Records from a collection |
==============================
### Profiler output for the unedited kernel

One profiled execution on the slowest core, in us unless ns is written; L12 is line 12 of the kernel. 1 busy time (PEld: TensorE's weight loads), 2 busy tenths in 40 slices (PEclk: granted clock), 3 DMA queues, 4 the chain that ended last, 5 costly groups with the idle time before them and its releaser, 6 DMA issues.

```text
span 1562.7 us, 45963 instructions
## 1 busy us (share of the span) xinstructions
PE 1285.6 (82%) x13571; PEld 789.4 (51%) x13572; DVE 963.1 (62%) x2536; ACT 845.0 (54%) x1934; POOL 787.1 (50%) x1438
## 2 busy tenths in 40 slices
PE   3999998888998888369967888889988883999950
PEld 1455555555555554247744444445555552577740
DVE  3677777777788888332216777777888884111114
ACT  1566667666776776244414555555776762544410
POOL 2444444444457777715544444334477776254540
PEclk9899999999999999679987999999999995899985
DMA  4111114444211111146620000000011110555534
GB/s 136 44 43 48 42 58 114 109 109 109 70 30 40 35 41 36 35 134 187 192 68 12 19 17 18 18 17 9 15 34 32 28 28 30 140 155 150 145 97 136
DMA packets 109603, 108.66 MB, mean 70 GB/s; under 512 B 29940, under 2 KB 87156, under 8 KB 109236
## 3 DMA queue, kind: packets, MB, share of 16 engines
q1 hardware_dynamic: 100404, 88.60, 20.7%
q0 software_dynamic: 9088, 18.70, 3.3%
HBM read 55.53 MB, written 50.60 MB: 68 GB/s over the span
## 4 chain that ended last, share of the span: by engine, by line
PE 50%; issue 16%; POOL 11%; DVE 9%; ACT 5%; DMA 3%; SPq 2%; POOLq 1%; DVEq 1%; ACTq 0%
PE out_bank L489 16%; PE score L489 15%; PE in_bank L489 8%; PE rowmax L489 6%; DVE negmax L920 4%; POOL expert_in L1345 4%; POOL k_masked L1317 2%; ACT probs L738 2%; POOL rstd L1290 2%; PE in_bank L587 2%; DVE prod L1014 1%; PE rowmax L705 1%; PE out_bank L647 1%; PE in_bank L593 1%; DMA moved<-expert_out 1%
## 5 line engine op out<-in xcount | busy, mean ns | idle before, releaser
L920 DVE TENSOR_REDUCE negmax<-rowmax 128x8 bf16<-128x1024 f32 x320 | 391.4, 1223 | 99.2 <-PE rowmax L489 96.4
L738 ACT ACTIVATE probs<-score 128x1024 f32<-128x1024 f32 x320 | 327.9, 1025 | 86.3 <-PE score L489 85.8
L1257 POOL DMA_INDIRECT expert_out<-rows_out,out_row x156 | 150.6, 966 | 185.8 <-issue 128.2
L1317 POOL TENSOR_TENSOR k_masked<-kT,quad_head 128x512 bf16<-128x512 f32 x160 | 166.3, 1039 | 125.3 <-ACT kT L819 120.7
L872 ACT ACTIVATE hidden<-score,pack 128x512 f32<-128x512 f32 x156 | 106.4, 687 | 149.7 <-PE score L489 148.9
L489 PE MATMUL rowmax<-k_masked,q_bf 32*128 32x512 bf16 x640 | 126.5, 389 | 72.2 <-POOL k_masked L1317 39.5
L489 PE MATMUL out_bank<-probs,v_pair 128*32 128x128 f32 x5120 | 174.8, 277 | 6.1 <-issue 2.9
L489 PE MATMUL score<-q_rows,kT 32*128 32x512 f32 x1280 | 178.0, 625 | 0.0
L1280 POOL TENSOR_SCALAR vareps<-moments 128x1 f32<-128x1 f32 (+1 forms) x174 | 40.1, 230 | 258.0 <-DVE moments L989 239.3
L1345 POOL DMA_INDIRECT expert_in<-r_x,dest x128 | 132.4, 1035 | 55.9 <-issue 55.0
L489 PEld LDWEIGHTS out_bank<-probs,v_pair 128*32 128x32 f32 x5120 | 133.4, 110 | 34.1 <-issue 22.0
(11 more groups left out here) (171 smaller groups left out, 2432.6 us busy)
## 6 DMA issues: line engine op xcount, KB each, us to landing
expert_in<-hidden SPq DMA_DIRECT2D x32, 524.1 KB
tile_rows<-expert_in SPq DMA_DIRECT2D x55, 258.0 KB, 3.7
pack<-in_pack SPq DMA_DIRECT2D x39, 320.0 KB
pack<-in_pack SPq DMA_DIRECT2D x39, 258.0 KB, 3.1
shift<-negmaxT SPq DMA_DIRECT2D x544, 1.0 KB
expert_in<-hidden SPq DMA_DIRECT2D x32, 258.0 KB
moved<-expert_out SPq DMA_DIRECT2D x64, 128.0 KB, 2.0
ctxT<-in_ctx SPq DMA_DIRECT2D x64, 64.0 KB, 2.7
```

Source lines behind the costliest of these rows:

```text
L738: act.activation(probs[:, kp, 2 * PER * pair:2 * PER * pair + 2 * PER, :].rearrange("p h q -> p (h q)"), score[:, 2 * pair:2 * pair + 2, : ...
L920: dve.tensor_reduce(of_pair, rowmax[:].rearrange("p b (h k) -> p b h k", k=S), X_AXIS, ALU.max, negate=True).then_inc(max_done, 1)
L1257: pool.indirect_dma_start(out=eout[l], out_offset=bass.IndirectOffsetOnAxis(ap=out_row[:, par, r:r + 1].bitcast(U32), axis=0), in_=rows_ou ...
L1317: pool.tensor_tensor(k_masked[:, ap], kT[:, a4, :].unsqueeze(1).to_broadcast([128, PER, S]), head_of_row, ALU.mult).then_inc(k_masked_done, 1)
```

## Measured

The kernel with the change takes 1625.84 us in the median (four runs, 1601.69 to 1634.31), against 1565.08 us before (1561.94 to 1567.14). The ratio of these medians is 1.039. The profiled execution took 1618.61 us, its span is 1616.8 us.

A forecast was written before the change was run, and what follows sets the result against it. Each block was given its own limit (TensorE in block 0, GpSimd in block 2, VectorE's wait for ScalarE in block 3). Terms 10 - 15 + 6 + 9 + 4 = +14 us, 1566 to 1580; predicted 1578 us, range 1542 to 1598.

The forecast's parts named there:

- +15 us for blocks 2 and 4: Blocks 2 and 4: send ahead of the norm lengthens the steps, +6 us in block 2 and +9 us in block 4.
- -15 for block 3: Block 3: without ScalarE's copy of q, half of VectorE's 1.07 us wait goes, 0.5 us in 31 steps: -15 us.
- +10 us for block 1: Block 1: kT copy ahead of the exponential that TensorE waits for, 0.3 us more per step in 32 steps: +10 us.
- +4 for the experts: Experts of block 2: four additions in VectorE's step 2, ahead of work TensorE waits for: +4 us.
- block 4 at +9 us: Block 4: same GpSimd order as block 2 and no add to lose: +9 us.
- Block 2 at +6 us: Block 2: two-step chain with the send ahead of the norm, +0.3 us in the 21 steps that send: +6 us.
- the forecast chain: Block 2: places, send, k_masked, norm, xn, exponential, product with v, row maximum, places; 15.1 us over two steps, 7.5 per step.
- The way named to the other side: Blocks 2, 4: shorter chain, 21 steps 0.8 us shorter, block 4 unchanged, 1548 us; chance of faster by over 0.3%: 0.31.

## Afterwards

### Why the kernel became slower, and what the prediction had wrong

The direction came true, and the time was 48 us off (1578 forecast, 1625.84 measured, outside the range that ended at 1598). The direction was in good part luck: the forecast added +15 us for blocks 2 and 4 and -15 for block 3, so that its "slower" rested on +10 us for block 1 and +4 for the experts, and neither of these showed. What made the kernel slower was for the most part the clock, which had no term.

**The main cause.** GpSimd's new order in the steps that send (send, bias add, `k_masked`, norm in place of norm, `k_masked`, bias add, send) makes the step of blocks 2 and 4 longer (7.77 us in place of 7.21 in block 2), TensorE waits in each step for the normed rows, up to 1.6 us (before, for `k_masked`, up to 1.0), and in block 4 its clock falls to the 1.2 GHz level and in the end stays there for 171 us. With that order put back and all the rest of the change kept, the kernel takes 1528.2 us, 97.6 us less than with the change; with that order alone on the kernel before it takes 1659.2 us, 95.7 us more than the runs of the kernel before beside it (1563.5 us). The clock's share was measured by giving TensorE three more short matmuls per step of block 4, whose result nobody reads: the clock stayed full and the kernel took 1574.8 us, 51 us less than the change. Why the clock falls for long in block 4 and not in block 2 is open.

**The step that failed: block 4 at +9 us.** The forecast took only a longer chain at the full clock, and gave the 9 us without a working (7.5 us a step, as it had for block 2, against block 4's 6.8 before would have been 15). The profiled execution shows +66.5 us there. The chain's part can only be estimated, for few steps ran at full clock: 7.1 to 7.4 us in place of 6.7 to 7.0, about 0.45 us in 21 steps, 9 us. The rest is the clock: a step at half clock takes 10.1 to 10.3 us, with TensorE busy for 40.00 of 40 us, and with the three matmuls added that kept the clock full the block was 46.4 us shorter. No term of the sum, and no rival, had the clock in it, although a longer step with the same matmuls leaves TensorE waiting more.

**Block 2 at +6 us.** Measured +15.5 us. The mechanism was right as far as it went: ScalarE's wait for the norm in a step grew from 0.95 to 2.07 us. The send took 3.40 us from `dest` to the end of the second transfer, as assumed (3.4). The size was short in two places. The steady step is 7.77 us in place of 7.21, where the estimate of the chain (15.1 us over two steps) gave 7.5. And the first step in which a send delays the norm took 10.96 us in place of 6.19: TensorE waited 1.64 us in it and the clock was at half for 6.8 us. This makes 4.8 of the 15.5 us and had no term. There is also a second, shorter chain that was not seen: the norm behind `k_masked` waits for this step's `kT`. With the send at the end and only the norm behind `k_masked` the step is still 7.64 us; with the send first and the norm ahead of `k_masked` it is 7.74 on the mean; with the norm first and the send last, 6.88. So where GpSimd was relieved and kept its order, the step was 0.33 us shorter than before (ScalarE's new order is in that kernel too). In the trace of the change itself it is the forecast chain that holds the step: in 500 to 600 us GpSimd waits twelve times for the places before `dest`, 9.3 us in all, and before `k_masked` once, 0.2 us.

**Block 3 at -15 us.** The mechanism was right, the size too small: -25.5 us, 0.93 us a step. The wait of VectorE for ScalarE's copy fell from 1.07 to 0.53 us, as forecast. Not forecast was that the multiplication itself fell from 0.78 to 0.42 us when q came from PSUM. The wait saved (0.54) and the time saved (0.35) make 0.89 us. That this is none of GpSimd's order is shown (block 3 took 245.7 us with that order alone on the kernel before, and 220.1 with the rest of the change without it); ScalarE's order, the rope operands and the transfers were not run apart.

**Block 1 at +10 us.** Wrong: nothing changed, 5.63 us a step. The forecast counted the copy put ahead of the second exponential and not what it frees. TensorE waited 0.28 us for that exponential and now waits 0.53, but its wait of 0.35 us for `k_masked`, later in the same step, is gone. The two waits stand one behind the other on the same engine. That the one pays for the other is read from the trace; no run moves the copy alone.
==============================
Activity | Count the lines above that contain "runs" and reply with the figure alone.

Task answer | 2